In the 1974 film, Gunnar Hansen played Leatherface. His character has an identity crisis. His deformed face makes him look more feminine than the real-life serial killer. He also wears a woman’s dress and a Gein-like female skin suit. He also has painted fingernails and makeup. This is all to disguise his identity and avoid detection. So, the movie demonstrates that a real-life serial killer is not an isolated case.
Dallas Buyers Club is ostensibly based on Texan Ron Woodroof
The story of Dallas Buyers Club is based on the true story of a Texan who began acquiring illegal drugs from all over the world. This network was essentially made up of a variety of people, including doctors, judges, airline employees, and border workers. Woodroof wore elaborate disguises while traveling to sell the drugs to AIDS victims all over the world.
In the movie, Matthew McConaughey plays AIDS sufferer Ron Woodroof, who founded Dallas Buyers Club after being diagnosed with AIDS. Among other things, he sold unapproved drugs to help combat the disease. Although the movie is based on Woodroof’s true story, the film is not a biopic.

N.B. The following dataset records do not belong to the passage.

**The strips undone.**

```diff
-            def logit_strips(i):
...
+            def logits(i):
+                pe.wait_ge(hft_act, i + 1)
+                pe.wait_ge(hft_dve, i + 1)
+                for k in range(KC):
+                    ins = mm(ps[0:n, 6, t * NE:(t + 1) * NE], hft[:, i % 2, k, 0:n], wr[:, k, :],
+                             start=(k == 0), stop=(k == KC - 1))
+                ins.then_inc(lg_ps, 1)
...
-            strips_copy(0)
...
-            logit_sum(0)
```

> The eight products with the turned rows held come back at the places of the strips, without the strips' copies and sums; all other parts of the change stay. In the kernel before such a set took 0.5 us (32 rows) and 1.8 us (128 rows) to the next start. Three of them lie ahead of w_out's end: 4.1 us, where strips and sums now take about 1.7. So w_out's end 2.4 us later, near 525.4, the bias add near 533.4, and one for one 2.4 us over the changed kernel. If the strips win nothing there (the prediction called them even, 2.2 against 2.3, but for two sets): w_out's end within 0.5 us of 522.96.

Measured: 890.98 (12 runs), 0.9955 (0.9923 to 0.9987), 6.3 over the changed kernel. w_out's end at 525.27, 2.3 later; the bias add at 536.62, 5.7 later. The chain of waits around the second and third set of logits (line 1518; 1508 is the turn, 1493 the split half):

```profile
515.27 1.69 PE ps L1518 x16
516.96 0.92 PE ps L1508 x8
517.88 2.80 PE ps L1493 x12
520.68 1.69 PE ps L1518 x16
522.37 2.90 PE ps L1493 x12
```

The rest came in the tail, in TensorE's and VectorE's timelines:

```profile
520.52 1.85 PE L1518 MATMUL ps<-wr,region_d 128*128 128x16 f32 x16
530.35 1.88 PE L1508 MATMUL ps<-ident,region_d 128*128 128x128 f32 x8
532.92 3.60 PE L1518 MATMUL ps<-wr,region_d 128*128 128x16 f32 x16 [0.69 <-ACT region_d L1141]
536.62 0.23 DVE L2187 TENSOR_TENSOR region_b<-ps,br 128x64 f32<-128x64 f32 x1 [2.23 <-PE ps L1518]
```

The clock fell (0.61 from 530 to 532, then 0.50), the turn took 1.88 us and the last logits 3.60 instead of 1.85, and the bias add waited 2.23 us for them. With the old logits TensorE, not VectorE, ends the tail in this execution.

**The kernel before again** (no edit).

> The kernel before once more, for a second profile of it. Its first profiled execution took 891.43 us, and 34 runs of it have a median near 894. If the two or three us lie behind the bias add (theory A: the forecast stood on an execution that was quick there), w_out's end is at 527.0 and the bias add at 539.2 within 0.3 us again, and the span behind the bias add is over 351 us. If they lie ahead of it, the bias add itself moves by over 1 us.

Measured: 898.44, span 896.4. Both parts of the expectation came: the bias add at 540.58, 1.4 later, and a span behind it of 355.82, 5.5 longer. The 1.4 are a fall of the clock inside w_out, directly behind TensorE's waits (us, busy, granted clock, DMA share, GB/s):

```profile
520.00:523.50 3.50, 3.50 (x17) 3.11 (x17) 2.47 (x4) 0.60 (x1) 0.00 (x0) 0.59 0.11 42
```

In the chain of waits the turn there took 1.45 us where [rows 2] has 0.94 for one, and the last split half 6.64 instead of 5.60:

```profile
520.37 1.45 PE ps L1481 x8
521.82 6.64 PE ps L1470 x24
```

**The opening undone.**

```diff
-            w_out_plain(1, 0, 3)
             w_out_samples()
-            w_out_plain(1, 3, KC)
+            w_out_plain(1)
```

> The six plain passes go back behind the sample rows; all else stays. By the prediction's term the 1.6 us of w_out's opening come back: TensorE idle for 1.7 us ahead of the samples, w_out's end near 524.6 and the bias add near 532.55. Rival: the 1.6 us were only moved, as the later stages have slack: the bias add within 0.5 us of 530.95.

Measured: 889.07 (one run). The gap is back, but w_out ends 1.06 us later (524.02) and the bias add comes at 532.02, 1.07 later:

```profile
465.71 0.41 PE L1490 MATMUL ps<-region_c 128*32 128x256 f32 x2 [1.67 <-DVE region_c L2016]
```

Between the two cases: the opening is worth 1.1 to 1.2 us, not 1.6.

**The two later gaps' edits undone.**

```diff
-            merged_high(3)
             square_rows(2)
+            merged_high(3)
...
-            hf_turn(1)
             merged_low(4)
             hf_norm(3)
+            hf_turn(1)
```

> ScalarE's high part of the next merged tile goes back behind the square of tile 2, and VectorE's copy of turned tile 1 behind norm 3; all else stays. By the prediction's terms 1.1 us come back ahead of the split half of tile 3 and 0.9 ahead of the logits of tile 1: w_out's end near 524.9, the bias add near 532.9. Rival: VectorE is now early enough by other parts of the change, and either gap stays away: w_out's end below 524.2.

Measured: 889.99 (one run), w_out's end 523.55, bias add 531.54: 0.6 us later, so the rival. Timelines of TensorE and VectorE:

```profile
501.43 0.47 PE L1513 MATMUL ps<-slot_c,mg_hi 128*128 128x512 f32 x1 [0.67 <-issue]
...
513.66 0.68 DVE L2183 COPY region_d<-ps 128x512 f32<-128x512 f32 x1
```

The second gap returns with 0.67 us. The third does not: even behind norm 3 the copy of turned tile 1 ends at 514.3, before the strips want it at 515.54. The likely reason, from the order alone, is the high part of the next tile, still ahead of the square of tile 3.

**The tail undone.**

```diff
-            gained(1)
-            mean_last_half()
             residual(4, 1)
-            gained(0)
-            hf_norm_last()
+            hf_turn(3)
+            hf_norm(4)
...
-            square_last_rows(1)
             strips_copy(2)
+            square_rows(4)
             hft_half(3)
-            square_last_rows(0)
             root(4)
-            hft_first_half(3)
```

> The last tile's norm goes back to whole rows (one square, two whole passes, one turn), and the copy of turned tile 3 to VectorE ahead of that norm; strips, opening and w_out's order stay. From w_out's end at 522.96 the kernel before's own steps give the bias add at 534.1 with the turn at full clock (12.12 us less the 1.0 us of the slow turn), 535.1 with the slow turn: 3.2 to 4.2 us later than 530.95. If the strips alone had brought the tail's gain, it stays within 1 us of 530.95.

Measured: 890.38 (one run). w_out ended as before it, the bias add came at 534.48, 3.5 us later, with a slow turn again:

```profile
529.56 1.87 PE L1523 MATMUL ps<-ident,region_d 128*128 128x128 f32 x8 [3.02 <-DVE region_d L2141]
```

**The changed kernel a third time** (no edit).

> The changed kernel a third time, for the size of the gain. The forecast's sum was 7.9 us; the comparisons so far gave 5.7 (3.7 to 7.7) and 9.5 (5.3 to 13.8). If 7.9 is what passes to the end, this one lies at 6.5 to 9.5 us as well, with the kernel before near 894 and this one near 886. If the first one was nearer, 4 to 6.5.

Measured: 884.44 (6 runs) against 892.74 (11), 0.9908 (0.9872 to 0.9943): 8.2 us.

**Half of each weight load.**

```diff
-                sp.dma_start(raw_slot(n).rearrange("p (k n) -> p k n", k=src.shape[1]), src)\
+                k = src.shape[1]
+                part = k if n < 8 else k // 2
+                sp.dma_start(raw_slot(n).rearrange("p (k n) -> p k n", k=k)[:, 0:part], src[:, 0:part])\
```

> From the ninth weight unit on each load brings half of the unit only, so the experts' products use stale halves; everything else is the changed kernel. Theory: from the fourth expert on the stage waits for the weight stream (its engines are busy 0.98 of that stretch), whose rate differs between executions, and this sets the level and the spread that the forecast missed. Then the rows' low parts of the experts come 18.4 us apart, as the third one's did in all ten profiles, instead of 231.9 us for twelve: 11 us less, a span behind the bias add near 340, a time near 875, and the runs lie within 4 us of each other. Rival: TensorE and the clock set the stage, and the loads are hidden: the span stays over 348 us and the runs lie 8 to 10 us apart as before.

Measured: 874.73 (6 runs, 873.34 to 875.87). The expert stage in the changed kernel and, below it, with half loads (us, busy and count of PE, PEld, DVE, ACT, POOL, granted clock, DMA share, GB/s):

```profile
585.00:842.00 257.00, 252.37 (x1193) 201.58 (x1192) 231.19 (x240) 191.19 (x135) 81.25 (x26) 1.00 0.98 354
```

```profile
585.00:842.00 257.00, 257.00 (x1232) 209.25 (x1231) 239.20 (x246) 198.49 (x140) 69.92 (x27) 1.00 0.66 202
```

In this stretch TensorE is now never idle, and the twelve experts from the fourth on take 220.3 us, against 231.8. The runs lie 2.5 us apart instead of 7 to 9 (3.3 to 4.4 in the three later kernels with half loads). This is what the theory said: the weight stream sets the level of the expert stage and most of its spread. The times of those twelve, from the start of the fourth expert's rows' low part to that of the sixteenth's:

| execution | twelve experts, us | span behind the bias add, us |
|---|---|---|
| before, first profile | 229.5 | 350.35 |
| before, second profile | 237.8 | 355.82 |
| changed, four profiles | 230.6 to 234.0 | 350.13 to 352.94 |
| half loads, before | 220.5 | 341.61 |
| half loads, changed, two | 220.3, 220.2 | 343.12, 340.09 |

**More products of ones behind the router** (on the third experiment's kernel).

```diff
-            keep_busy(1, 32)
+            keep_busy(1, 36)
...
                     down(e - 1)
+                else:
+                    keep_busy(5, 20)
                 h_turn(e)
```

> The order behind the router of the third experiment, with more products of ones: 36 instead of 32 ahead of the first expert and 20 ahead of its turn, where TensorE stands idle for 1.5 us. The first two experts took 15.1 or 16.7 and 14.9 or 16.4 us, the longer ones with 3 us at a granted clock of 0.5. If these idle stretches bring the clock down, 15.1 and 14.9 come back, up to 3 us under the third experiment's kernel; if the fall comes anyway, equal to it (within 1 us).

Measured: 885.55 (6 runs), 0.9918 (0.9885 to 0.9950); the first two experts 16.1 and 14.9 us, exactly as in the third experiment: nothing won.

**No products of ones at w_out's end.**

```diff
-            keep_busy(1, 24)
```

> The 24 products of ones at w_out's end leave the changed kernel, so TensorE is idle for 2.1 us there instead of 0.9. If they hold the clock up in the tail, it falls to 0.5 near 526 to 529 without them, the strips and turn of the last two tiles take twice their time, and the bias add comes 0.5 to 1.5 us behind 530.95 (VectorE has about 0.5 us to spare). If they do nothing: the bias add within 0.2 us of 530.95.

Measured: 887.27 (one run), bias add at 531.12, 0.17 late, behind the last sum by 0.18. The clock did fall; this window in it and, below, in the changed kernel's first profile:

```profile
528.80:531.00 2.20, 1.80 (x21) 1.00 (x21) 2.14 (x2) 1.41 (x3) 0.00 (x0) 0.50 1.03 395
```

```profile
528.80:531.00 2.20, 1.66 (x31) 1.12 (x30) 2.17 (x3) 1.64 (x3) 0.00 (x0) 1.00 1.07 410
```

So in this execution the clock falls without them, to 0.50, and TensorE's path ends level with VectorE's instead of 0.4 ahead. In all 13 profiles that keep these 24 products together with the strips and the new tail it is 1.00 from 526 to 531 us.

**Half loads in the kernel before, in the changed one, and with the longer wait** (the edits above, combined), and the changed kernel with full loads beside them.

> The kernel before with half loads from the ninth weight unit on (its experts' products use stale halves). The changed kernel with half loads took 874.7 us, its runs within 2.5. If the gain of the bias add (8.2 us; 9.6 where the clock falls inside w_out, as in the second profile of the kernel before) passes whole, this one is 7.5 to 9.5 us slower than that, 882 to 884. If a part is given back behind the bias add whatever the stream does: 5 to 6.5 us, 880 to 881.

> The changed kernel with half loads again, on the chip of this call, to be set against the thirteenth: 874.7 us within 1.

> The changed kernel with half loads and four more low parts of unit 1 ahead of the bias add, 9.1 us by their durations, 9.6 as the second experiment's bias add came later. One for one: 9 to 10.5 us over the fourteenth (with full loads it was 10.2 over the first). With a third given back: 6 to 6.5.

While the film is ostensibly based on the life of a Texan, the story veers from the truth in some ways. Ron Woodroof was transgender, but he refused to accept the diagnosis, which was made public through the media. Nonetheless, he still remembered having unprotected sex with an AIDS-infected prostitute, and his AIDS diagnosis shocked him and changed his life. While his AIDS diagnosis was unfounded, the movie does highlight his growth as a person and as an advocate for the LGBTQ community.
After being diagnosed with AIDS, Woodroof starts selling the drugs on the street, mainly to AIDS patients. Then, in Japan, he fills a suitcase with dry ice and bribes the doctor. During his time at the buyers’ club, Woodroof meets gay AIDS sufferers and eventually loses all his friends after discovering the truth.
All the President’s Men is based on the 1974 non-fiction book
While a true story, All the President’s Men is a timely movie about the importance of journalism, being right, and being first. The film has been made meticulously, with performances by Robert Redford, Dustin Hoffman, and Hal Holbrook at the peak of their powers. Jason Robards was superb as Ben Bradlee, and Hal Holbrook is a hunk who steals the film.
Although “All the President’s Men” doesn’t feature the president himself, the focus is on the reporters who are investigating the story. The film is told from the bottom up, incorporating some pure fiction into the narrative. The movie is based on an early screenplay draft by Bernstein and Ephron. Overall, the film is a good read and should be a must-watch for anyone who likes political dramas.
The film’s early drafts included the major beats of the Watergate investigation, though Woodward didn’t give his script his final approval. He sent drafts of the screenplay to Redford, who wanted accurate storylines. Woodward criticized Goldman’s stylistic choices and questioned his willingness to stray from the truth. Ultimately, Redford overruled Woodward’s suggestions, and the film’s final cut was a much better version than the original.
“All the President’s Men” is a well-made movie based on a 1974 non-fiction book. The movie is a thriller that has a nefarious undercurrent and a complex storyline. In contrast to most Hollywood films of the 1970s, Pakula’s film is a subtle but remarkably engrossing read.